• Exercise materials

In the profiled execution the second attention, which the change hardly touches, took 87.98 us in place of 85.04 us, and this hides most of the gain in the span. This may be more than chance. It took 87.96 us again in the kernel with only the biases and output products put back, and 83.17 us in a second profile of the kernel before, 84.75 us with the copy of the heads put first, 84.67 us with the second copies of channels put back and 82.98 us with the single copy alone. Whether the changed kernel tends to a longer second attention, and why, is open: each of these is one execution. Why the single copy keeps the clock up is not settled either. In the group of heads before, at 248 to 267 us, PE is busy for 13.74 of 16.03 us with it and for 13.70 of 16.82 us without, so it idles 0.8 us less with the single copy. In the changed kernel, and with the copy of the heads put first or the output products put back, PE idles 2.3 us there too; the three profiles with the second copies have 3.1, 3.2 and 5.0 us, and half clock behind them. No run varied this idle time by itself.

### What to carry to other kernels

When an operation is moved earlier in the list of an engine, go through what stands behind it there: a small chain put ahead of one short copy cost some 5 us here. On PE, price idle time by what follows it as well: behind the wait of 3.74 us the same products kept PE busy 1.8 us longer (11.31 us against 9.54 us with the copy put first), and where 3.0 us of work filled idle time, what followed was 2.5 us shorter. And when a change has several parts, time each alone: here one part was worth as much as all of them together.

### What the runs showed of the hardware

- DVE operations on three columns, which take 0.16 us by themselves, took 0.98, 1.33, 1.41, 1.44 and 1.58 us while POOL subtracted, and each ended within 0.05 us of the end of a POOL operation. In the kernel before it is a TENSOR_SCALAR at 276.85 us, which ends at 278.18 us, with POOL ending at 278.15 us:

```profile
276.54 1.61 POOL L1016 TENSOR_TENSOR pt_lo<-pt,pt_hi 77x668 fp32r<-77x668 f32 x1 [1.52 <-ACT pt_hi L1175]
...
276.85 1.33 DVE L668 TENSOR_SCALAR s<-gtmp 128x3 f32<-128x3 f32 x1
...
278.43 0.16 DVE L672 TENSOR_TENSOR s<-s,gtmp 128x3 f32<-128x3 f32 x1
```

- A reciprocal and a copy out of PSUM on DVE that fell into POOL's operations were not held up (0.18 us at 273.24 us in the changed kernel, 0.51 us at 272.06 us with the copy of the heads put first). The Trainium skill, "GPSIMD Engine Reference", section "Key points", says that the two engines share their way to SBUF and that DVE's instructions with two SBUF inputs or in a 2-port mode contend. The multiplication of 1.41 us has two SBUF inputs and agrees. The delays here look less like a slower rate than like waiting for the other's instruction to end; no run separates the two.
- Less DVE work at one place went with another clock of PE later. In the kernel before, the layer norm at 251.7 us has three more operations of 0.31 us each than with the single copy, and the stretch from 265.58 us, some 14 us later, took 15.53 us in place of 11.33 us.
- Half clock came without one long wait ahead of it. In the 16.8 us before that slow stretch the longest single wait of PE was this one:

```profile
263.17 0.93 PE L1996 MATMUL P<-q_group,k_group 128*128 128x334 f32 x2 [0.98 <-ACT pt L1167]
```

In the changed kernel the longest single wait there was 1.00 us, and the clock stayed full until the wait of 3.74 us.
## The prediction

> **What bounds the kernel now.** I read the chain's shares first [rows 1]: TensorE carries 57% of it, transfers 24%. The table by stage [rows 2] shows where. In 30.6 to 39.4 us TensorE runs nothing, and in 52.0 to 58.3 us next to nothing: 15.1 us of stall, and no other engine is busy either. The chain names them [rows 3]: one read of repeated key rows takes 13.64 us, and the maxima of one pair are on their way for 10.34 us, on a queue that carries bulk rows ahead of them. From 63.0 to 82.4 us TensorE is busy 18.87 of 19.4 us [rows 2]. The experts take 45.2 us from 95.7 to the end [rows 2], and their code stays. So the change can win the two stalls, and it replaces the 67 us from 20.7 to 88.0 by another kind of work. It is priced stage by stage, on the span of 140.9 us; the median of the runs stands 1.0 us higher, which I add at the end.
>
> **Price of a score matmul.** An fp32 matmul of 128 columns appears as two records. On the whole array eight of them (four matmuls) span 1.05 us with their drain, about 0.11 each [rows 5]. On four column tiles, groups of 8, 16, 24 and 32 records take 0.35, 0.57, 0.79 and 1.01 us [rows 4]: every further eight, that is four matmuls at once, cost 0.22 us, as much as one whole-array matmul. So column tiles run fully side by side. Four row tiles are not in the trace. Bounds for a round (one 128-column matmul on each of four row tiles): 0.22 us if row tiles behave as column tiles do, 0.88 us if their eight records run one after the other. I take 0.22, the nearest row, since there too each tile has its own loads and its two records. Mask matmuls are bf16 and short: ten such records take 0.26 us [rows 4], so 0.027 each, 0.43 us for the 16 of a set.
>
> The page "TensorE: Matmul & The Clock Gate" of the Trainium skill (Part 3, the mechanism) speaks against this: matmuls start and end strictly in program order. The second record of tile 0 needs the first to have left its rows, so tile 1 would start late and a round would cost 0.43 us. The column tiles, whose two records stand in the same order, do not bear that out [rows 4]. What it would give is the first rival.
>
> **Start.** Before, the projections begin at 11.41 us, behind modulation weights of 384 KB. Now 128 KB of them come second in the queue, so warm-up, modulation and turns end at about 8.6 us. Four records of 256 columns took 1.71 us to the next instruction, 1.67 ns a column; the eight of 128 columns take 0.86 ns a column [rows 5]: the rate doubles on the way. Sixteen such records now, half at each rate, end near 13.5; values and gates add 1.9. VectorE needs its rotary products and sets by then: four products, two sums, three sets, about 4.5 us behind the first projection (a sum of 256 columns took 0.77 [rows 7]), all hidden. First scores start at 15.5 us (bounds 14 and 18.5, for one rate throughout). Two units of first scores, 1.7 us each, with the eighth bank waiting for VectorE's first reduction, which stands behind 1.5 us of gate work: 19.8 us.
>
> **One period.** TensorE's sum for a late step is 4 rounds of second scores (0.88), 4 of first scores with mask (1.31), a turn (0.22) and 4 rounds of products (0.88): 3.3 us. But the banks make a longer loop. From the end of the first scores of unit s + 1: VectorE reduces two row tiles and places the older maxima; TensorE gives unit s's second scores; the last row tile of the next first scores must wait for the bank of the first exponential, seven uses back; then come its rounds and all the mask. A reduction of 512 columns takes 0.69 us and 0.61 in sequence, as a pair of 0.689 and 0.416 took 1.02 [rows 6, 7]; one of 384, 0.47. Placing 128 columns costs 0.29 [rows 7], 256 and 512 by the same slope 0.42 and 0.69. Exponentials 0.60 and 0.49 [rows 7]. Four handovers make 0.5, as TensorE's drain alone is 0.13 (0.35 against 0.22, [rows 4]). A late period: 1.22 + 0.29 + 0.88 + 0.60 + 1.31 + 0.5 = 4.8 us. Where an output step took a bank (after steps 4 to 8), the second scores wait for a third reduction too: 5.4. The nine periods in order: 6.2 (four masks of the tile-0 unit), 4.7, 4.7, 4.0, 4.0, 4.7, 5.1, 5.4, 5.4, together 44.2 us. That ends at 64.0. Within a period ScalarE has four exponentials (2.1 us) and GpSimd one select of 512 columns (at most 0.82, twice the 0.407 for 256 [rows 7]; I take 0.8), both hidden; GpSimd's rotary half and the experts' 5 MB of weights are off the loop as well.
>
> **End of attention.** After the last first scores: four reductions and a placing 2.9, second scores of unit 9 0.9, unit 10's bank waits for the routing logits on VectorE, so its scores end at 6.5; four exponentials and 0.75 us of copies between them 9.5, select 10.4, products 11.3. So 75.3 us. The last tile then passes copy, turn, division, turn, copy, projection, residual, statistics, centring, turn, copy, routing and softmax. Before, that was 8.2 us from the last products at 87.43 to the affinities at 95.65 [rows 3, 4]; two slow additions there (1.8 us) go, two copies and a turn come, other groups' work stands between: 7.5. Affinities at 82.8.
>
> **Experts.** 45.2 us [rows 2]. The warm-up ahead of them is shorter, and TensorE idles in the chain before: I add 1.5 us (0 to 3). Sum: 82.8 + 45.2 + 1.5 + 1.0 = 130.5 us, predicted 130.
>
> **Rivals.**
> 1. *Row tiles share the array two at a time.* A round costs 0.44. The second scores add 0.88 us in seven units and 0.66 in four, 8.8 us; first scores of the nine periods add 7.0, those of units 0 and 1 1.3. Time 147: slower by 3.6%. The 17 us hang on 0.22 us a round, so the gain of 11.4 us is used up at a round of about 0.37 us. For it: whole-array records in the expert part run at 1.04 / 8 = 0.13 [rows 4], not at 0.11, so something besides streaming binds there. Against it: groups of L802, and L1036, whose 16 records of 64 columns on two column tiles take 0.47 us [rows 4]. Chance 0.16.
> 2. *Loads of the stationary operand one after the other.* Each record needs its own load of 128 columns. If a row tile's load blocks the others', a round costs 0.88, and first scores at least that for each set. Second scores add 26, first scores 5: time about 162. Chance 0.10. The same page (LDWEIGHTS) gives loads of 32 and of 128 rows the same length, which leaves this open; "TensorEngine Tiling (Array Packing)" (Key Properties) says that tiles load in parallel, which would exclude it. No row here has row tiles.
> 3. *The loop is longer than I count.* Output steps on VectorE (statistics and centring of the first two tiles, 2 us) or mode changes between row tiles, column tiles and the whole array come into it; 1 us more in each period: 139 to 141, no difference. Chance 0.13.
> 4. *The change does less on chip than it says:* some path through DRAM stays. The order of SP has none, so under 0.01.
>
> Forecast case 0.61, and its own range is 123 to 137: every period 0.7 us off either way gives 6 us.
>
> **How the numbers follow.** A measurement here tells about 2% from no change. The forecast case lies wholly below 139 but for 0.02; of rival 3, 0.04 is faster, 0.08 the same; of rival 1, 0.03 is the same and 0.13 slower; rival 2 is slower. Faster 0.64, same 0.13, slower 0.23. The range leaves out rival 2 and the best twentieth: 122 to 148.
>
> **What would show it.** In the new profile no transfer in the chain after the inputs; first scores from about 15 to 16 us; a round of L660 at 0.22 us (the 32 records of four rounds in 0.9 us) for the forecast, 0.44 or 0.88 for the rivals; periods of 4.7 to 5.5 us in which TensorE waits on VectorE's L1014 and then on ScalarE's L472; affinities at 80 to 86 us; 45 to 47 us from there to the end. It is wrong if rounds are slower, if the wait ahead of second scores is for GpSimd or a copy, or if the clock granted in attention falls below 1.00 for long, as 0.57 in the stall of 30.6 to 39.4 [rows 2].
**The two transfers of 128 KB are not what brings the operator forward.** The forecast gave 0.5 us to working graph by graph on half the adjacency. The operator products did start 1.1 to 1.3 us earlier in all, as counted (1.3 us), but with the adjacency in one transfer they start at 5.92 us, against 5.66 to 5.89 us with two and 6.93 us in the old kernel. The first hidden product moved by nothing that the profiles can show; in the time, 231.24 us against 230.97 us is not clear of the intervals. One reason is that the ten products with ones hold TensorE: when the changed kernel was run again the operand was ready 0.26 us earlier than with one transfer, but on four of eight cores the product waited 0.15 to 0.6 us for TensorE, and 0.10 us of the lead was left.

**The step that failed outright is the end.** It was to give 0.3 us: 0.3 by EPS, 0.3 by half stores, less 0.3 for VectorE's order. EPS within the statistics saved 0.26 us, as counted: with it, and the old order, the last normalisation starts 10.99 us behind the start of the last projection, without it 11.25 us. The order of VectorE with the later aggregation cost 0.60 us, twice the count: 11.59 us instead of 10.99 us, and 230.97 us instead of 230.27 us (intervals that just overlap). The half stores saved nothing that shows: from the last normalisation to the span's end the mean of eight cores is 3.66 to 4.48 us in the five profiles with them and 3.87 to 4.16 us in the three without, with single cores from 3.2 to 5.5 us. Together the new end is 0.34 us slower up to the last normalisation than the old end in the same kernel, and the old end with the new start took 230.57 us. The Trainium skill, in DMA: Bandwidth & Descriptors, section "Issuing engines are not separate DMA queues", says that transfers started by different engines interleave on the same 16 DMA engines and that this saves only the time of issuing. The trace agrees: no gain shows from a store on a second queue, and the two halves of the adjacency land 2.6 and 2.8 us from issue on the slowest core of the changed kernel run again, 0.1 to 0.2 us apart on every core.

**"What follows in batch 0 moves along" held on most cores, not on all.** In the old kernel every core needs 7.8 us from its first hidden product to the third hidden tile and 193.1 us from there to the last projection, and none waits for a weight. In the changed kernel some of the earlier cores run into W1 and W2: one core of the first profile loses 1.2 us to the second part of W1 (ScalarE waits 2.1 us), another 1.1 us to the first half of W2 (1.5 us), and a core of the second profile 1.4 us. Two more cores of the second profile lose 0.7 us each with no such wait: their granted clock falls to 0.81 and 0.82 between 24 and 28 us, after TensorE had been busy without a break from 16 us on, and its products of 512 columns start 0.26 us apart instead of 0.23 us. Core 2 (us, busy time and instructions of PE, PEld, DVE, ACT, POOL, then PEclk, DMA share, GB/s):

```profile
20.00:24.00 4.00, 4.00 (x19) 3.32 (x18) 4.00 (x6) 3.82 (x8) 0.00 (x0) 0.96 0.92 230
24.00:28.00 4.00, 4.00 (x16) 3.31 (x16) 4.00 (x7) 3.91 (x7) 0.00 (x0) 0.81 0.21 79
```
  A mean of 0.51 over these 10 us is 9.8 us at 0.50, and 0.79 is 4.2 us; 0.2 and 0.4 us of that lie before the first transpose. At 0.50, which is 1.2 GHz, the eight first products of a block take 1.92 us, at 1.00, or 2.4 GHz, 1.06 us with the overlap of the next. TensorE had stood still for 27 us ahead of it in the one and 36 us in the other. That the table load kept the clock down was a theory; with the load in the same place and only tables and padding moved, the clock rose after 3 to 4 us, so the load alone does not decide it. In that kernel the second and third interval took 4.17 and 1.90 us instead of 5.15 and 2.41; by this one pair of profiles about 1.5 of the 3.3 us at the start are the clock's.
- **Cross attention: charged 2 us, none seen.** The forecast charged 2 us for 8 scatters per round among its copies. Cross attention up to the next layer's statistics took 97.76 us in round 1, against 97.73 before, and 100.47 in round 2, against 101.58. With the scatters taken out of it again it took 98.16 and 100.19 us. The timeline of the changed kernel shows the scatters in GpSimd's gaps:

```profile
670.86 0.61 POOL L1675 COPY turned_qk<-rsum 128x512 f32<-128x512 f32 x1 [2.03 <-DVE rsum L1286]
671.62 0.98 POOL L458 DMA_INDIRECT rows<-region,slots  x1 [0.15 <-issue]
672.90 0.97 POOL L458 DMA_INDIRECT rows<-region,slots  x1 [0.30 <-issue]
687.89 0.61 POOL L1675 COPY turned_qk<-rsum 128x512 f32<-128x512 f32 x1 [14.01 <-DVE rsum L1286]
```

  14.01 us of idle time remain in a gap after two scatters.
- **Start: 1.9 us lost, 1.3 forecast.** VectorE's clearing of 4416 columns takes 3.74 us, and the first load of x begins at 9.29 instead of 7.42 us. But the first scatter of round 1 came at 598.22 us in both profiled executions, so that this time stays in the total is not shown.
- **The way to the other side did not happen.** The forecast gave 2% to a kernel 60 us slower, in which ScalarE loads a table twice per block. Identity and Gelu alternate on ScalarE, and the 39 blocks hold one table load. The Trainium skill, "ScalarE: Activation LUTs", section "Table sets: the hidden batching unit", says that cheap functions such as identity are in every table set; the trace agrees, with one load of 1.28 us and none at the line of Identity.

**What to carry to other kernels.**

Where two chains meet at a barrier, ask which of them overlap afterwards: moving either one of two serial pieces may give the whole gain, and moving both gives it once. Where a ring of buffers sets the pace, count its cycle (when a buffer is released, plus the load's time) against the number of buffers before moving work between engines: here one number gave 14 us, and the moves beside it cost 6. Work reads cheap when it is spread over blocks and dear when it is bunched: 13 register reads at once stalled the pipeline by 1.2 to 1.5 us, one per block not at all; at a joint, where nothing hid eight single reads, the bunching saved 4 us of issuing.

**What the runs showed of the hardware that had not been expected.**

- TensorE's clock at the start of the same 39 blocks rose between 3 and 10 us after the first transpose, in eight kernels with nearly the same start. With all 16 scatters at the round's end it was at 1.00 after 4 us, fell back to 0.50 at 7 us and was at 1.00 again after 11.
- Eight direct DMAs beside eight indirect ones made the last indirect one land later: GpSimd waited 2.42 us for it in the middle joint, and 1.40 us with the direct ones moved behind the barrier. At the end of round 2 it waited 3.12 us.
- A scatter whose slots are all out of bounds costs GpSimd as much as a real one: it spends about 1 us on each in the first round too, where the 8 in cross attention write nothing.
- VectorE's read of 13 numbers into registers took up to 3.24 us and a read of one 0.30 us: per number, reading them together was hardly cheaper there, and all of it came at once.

• Task description
Report back every line of the entries in which "longest" occurs.

• Task solution
- Half clock came without one long wait ahead of it. In the 16.8 us before that slow stretch the longest single wait of PE was this one:
In the changed kernel the longest single wait there was 1.00 us, and the clock stayed full until the wait of 3.74 us.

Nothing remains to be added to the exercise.